• **Records for this exercise**
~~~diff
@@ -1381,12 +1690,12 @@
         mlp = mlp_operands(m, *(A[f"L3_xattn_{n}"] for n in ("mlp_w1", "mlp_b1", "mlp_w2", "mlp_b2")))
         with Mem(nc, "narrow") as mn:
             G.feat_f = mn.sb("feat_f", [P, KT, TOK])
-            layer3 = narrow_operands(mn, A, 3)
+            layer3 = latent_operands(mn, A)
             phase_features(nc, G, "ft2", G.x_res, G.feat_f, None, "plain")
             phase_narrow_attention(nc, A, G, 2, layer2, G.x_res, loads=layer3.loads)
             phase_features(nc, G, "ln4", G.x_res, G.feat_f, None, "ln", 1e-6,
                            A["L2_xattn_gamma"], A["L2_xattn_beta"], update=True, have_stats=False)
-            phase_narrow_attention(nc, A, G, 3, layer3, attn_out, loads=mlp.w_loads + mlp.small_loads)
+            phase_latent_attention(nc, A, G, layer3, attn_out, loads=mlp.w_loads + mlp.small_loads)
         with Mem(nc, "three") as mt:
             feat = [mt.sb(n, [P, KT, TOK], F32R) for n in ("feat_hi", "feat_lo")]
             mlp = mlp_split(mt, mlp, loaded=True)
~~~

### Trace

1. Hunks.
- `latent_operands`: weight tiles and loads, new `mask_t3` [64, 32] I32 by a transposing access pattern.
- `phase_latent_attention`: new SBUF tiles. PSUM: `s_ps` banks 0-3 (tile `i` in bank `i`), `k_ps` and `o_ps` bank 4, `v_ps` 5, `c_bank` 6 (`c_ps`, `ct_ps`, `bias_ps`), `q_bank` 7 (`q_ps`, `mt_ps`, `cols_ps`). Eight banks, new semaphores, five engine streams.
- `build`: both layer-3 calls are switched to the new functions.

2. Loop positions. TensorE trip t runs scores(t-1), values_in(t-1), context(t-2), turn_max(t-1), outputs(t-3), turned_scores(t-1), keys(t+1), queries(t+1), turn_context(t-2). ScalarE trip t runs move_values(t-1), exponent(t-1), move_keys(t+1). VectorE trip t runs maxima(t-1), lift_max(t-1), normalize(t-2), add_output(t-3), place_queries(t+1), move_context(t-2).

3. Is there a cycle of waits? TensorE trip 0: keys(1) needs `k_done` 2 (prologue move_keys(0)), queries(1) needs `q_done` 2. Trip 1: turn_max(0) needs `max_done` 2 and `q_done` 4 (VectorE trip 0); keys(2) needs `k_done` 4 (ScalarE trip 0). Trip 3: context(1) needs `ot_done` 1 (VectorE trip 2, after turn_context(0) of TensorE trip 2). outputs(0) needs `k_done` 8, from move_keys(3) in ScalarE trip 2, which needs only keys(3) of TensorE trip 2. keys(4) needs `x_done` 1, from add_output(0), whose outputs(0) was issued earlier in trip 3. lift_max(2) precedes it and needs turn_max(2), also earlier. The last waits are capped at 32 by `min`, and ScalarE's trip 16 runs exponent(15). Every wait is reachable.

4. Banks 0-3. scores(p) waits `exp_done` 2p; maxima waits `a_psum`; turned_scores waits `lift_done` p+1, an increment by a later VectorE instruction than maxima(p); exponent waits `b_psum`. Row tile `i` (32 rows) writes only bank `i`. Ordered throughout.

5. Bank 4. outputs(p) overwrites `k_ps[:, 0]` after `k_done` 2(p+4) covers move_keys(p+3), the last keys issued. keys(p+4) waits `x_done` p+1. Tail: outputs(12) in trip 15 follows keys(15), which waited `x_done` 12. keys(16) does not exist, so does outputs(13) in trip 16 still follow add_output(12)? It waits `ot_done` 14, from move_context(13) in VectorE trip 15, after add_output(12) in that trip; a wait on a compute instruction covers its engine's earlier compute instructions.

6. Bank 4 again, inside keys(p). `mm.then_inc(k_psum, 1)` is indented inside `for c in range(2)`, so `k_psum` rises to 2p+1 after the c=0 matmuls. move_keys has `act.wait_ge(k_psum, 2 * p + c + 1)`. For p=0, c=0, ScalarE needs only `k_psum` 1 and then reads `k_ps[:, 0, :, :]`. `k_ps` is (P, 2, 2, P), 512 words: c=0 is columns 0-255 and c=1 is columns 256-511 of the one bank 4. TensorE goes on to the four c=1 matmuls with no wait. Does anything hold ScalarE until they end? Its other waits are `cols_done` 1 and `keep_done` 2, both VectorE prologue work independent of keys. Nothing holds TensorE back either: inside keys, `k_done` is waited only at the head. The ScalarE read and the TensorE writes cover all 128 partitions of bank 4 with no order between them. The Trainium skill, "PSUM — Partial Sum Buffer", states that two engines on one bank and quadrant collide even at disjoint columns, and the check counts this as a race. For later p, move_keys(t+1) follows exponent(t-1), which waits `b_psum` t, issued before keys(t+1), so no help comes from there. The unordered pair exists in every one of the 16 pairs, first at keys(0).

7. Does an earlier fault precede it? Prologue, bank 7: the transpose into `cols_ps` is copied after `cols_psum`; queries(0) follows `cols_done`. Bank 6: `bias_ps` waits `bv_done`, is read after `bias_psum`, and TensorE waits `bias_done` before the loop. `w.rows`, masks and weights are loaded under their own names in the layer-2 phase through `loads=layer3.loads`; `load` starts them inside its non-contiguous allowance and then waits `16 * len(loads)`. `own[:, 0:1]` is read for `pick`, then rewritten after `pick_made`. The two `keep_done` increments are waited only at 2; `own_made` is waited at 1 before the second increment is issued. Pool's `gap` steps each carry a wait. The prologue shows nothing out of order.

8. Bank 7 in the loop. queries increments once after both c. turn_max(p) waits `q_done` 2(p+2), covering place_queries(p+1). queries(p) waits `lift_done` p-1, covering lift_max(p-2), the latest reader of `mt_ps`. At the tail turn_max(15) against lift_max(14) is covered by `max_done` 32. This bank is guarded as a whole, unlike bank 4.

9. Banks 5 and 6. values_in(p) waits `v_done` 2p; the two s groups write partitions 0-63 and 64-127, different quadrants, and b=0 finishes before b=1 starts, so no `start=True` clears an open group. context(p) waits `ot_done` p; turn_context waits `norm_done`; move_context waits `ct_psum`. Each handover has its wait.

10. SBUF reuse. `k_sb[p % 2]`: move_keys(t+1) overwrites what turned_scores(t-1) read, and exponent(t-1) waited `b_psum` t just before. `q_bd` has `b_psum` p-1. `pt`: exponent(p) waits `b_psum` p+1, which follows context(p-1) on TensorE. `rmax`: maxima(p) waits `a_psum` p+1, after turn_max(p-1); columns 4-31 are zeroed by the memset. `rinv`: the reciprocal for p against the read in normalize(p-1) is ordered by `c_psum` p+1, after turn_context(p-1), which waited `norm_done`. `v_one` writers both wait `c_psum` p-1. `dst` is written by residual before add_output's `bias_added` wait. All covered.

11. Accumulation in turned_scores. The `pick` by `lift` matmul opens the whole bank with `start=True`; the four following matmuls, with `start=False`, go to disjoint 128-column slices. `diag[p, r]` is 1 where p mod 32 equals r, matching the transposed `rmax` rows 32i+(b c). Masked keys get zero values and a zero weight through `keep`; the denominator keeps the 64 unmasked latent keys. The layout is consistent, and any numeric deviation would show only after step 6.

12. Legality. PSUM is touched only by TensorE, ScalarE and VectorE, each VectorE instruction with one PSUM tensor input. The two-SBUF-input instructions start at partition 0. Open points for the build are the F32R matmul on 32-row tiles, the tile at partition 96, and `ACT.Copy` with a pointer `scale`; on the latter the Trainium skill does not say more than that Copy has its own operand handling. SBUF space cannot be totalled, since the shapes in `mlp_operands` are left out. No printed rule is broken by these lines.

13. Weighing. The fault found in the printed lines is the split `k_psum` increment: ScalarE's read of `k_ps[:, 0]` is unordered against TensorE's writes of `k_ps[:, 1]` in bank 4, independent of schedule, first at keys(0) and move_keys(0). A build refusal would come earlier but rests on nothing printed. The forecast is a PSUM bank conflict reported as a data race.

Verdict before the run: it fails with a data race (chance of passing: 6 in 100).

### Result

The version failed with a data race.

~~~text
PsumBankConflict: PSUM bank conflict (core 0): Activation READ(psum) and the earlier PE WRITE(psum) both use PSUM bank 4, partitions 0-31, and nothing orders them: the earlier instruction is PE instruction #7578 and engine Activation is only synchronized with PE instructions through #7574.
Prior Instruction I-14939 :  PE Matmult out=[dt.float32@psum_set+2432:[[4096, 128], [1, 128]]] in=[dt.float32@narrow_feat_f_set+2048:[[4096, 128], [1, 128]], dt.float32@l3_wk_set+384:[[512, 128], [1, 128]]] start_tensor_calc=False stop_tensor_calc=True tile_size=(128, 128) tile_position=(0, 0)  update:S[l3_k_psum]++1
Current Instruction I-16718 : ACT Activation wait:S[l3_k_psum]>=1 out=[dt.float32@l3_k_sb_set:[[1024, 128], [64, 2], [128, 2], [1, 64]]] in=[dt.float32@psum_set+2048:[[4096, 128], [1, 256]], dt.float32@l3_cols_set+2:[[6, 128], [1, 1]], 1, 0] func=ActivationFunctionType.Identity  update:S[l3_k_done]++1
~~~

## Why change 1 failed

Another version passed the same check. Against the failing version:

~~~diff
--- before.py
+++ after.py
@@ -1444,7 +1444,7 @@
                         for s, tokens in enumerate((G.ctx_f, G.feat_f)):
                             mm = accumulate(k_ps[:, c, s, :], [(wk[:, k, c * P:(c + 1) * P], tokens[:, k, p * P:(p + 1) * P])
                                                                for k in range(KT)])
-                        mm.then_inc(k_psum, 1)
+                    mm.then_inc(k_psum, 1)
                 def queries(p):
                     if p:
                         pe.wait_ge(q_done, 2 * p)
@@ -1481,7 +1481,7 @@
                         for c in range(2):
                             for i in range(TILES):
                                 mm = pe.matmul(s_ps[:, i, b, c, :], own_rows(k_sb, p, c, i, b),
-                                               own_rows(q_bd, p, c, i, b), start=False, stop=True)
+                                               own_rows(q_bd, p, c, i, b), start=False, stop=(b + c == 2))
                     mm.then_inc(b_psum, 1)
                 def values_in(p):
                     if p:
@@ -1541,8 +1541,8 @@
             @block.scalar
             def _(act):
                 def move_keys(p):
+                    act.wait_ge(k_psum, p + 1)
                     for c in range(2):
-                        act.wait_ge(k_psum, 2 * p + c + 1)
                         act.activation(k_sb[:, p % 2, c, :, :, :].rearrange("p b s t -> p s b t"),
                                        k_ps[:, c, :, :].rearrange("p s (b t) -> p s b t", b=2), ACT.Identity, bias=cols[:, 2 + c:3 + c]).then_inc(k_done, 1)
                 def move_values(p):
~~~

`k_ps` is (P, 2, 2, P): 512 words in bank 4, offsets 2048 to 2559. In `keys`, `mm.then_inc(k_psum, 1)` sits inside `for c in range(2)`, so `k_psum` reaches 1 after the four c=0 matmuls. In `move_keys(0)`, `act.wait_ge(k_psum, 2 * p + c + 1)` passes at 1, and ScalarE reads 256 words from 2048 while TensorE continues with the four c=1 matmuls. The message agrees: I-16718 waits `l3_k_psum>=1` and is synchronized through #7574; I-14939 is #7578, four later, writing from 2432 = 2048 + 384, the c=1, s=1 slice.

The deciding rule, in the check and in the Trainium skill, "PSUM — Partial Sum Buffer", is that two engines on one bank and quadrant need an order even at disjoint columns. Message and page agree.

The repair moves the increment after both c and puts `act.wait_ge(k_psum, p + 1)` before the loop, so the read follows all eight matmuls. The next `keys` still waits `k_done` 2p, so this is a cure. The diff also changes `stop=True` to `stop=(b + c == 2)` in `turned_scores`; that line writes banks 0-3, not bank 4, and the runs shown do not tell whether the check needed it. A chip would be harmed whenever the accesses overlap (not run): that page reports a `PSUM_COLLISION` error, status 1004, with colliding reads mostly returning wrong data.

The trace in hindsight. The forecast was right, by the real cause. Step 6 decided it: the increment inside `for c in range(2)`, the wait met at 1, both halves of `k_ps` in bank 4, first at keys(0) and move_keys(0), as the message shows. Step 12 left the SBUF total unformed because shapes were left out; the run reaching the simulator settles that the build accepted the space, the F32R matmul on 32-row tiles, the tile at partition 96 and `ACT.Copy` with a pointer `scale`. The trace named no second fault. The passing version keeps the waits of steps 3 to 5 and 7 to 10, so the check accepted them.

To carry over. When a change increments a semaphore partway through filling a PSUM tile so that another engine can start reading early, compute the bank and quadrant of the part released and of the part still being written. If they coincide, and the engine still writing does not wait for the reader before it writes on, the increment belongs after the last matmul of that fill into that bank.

--

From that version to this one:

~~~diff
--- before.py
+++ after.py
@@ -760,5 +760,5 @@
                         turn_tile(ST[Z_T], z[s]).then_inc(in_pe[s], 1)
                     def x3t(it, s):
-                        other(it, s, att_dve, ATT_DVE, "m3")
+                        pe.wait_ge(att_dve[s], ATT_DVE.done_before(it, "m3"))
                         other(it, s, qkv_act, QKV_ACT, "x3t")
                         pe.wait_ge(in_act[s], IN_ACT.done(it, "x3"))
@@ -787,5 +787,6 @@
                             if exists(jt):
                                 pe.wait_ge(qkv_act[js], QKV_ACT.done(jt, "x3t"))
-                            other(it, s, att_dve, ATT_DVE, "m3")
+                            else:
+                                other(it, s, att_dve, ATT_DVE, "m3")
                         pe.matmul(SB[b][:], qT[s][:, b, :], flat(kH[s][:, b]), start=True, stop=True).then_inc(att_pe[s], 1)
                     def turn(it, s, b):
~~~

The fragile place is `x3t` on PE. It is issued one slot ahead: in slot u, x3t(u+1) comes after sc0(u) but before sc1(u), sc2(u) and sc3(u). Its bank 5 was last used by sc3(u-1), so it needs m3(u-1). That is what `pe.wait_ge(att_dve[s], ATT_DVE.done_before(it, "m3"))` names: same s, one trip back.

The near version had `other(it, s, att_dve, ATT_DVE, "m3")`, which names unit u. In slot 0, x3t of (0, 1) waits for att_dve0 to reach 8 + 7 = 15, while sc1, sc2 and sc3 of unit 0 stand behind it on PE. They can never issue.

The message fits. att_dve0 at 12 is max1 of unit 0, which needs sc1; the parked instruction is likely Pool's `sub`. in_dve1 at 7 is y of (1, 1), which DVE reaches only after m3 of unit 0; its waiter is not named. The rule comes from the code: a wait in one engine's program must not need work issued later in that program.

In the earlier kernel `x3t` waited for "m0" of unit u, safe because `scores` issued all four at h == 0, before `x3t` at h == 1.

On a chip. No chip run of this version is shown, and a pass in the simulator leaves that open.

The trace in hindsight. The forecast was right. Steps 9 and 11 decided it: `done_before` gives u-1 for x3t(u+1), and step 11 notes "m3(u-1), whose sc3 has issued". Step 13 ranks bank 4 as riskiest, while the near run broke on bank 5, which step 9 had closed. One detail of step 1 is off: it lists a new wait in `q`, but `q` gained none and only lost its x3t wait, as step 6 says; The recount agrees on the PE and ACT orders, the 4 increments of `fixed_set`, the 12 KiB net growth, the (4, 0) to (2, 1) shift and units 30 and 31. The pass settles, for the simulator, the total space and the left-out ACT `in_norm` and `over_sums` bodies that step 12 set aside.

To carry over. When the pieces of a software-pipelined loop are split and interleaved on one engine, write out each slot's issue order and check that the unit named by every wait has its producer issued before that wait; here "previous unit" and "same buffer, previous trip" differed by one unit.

--

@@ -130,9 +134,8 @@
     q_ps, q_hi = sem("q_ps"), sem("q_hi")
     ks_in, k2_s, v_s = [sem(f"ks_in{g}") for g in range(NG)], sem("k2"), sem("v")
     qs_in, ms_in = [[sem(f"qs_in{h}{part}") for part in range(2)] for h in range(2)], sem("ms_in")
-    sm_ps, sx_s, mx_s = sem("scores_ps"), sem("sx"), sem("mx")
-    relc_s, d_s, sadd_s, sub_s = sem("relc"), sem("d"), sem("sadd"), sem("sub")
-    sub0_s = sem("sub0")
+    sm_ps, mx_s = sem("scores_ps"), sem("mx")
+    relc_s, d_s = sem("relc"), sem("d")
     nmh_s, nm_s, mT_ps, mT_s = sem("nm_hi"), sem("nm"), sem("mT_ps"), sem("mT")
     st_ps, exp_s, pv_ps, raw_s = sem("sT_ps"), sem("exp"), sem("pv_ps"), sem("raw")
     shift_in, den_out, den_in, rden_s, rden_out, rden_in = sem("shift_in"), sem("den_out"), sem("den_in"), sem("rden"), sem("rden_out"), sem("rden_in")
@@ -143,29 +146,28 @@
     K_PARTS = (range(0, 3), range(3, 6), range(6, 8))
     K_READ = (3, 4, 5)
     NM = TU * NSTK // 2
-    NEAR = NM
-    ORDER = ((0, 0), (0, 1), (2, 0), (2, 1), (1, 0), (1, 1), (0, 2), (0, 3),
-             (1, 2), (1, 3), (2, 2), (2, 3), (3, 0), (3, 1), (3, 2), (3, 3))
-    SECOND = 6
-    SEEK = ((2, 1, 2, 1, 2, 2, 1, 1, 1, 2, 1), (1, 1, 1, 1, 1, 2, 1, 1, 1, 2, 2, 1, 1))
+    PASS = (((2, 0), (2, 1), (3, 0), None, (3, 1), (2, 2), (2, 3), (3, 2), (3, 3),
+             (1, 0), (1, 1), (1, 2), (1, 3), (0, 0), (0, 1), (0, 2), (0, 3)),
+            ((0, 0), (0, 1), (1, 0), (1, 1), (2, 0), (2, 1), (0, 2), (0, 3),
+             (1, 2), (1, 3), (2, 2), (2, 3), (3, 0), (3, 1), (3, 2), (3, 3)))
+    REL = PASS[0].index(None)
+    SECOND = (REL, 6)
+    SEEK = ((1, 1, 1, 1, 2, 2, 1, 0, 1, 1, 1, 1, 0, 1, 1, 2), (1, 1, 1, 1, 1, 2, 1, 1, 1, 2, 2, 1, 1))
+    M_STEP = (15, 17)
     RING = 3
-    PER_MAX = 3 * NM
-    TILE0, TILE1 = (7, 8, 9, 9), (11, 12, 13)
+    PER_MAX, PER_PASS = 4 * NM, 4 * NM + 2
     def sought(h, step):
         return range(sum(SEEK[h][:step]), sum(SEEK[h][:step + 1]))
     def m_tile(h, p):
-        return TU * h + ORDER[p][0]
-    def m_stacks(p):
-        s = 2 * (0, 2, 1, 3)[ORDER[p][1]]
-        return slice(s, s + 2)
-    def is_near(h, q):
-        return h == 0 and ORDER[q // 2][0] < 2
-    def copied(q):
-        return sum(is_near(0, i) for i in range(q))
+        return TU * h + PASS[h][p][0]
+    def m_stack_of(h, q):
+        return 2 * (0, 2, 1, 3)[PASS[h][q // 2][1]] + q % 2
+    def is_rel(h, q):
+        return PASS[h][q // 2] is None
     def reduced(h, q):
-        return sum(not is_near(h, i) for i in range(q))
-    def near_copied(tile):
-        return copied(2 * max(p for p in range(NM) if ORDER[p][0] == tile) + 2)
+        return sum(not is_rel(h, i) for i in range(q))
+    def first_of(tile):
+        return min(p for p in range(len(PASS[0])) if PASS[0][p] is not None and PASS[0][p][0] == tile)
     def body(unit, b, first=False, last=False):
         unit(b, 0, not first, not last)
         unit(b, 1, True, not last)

• **Task prompt**
Write out exactly the lines above from the line with "five engine streams." through the line with "the new functions.", both of them included, and leave out all other lines.

• **Answer area**
- `phase_latent_attention`: new SBUF tiles. PSUM: `s_ps` banks 0-3 (tile `i` in bank `i`), `k_ps` and `o_ps` bank 4, `v_ps` 5, `c_bank` 6 (`c_ps`, `ct_ps`, `bias_ps`), `q_bank` 7 (`q_ps`, `mt_ps`, `cols_ps`). Eight banks, new semaphores, five engine streams.
- `build`: both layer-3 calls are switched to the new functions.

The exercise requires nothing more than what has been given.